To read more from Daniel, visit his blog: Sic Et Non.
Last Thursday, I was among a group of people who had been invited to a meeting with Elder Clark G. Gilbert, a member of the Seventy, who currently serves as Commissioner of Education for the Church Educational System; Elder Alvin F. Meredith III, who is also a member of the Seventy and who was relatively recently appointed president of Brigham Young University-Idaho; and C. Shane Reese, the still relatively new president of the main Brigham Young University campus in Provo, Utah.
The announced topic of the meeting was “Innovations and Initiatives at BYU and BYU-Idaho.”
I was especially pleased to hear Elder Gilbert say, and repeat, and emphasize as one of the points that he really wanted attendees to register was — in these precise words — “BYU is serious about its religious mission.”
President Reese stressed the same point. As BYU’s academic vice president, he said, he had made it his practice to interview every serious new candidate for faculty hiring in order, among other things, to determine whether the individual really wanted to participate in the University’s religious mission. Now, as president of the University, he is only able to interview about fifty percent of such candidates. Most, he said, do indeed want to be involved in the spiritual aspects of the University. For those who do not, he says, he wishes them every career success at some other institution.

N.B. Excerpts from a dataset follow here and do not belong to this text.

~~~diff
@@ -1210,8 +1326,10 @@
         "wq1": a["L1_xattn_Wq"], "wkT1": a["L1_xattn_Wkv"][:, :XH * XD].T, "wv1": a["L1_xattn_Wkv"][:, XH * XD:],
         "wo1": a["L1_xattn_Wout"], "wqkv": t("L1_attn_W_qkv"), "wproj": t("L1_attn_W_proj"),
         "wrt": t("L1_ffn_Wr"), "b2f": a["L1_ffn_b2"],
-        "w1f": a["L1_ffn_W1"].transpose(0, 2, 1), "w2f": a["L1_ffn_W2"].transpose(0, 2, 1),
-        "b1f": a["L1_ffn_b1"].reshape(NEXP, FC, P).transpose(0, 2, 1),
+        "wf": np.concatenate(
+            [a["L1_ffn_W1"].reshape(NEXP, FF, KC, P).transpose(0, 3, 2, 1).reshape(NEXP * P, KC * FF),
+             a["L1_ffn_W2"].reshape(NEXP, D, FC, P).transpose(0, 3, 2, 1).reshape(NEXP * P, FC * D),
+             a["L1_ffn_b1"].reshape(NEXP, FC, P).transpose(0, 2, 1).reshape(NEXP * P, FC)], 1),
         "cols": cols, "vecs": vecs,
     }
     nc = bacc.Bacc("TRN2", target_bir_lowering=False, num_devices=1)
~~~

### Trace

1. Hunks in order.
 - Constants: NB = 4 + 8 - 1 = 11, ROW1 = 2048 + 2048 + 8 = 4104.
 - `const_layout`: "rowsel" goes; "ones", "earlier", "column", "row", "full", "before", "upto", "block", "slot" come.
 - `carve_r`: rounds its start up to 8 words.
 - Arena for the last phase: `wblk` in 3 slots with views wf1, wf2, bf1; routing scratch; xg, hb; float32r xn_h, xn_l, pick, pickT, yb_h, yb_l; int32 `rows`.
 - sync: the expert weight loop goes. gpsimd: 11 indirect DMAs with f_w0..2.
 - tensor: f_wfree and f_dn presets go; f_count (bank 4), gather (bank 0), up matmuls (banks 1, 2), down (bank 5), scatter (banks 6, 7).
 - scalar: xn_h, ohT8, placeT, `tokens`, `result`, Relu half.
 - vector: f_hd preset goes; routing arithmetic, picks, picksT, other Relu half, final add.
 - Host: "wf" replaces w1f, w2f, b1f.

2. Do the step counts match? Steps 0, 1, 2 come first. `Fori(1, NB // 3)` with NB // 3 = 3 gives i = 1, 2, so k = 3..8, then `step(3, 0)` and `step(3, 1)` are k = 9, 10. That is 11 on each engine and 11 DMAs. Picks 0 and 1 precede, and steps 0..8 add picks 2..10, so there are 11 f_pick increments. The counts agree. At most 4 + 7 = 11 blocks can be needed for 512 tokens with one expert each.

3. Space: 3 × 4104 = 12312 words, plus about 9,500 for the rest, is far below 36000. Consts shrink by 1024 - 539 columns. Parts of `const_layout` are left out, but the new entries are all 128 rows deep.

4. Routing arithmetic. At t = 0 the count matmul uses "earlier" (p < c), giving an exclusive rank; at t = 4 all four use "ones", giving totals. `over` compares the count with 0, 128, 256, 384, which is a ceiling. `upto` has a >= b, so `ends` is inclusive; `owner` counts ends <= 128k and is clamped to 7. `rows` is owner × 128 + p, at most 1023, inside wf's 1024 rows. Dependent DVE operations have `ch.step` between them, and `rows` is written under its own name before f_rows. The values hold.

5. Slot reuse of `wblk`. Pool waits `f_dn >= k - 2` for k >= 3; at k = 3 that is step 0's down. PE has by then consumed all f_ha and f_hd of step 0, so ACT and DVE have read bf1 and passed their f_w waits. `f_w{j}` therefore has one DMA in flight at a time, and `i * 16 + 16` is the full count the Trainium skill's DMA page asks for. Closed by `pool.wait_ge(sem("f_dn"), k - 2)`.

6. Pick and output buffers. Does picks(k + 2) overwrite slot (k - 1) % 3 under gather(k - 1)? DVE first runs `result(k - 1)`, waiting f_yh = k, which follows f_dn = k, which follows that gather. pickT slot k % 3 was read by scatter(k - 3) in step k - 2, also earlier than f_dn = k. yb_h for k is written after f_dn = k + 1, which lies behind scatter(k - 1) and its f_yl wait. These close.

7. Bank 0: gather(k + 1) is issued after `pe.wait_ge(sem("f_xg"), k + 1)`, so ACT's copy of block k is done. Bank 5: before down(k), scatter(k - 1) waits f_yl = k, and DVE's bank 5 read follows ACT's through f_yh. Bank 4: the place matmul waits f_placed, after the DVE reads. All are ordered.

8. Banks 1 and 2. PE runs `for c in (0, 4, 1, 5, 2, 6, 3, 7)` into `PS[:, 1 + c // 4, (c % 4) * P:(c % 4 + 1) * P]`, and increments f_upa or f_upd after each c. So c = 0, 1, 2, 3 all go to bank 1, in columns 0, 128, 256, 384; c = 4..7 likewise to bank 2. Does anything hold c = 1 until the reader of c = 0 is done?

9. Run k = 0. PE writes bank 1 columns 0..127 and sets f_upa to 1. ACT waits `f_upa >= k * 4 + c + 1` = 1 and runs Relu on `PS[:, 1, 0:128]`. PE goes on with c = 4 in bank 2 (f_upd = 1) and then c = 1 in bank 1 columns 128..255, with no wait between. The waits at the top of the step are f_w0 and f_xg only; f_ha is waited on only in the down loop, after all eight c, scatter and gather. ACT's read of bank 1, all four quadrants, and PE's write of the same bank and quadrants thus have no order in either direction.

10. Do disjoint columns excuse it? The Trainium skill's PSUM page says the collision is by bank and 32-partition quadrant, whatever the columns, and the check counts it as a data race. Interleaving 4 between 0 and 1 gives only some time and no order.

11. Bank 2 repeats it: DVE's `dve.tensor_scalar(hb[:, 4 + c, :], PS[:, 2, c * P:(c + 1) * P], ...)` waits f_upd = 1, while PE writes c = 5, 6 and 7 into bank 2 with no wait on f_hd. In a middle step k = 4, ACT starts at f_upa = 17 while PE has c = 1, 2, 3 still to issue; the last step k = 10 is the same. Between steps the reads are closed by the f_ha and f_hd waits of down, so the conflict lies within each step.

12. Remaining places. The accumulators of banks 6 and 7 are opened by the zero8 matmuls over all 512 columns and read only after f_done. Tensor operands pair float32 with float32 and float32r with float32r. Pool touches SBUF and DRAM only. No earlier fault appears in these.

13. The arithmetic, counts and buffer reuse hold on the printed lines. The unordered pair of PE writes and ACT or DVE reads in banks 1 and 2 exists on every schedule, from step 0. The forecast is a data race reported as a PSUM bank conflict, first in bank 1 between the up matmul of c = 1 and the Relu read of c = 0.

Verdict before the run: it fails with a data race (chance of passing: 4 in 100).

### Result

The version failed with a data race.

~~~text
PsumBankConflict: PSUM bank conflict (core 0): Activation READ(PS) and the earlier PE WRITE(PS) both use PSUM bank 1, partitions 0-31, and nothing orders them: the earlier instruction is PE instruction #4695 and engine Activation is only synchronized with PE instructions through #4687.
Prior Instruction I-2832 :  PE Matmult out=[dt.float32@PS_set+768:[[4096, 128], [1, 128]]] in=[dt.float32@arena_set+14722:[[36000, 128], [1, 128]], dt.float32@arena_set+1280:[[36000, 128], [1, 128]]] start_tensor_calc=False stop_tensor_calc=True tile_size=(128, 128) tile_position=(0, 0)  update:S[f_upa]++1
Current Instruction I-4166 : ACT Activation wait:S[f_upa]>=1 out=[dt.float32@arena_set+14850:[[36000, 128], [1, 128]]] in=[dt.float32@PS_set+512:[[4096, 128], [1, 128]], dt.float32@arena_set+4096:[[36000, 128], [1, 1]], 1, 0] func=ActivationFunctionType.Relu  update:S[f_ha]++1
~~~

This was music to my ears, as was President Reese’s declaration of the fundamental importance of faculty hires. (See my entry “On the future of BYU” from late last year.)
President Reese also pointed, among many other things, to BYU’s first-ever required “student success class.” Having taken note of studies and their own observations of the generational “epidemic of loneliness” that many have noted across the United States, BYU has designed hundreds of sections of relatively small classes — maximally twenty-four students — in which the professors will be sure to know student names and, among other things, the classes will attend devotionals, athletic activities, theatrical performances, and art exhibits together
President Meredith, who goes by the unexplained nickname of “Trip,” said, if I understood him correctly, that his trip to Rexburg to be announced as the new president of BYU-Idaho, was only the second visit that he had paid to the town in his entire life. But he and his family are loving their assignment.
Another theme of the meeting was that BYU-Rexburg has come a very long way in the past twenty-five years, and that there is a gap between the outdated perception of the school held by many and its spectacularly altered current condition. After all, President Meredith noted, the leaders of the school during the past quarter of a century have been high-powered innovators: The president of BYU-Idaho twenty-five years ago was David A. Bednar, an academic expert in organizational behavior who is now a member of the Quorum of the Twelve Apostles. It was during his administration that the school became a four-year, baccalaureate-granting institution and changed its name from Ricks College to BYU-Idaho. Elder Bednar was replaced by Kim B. Clark, who left his position as dean of Harvard Business School to assume the presidency in Rexburg and who went on to become a member of the Seventy. Elder Clark was replaced, in turn, by Elder Clark Gilbert himself, who was then replaced by President Meredith’s immediate predecessor, Henry J. Eyring, the son of President Henry B. Eyring of the First Presidency of the Church of Jesus Christ of Latter-day Saints, who was himself a distinguished academic, a former president of what is now BYU-Idaho, and the son of a famous theoretical chemist.
A recurrent topic was sharing the news that BYU-Idaho is worth a new look, that it has an enormous amount to offer. Elder Gilbert described it — and, in my view, not without solid grounds — as “probably the most student-centered university in the United States.”
I found the meeting quite inspiring. It reminds me of why I fervently wanted to join the BYU faculty in the first place. It was, and is, a cause in which I deeply believe. In recent years, I’ve had cause to worry a bit, but I think that the leaders of the Church and the University are taking steps to fix what I had seen as “drift.” One of the drawbacks about being a geezer, now retired and resting (fairly comfortably) on the trash heap of history, is that I won’t be able to participate actively in the next chapters. But I wish the very best to those who are involved in these new efforts.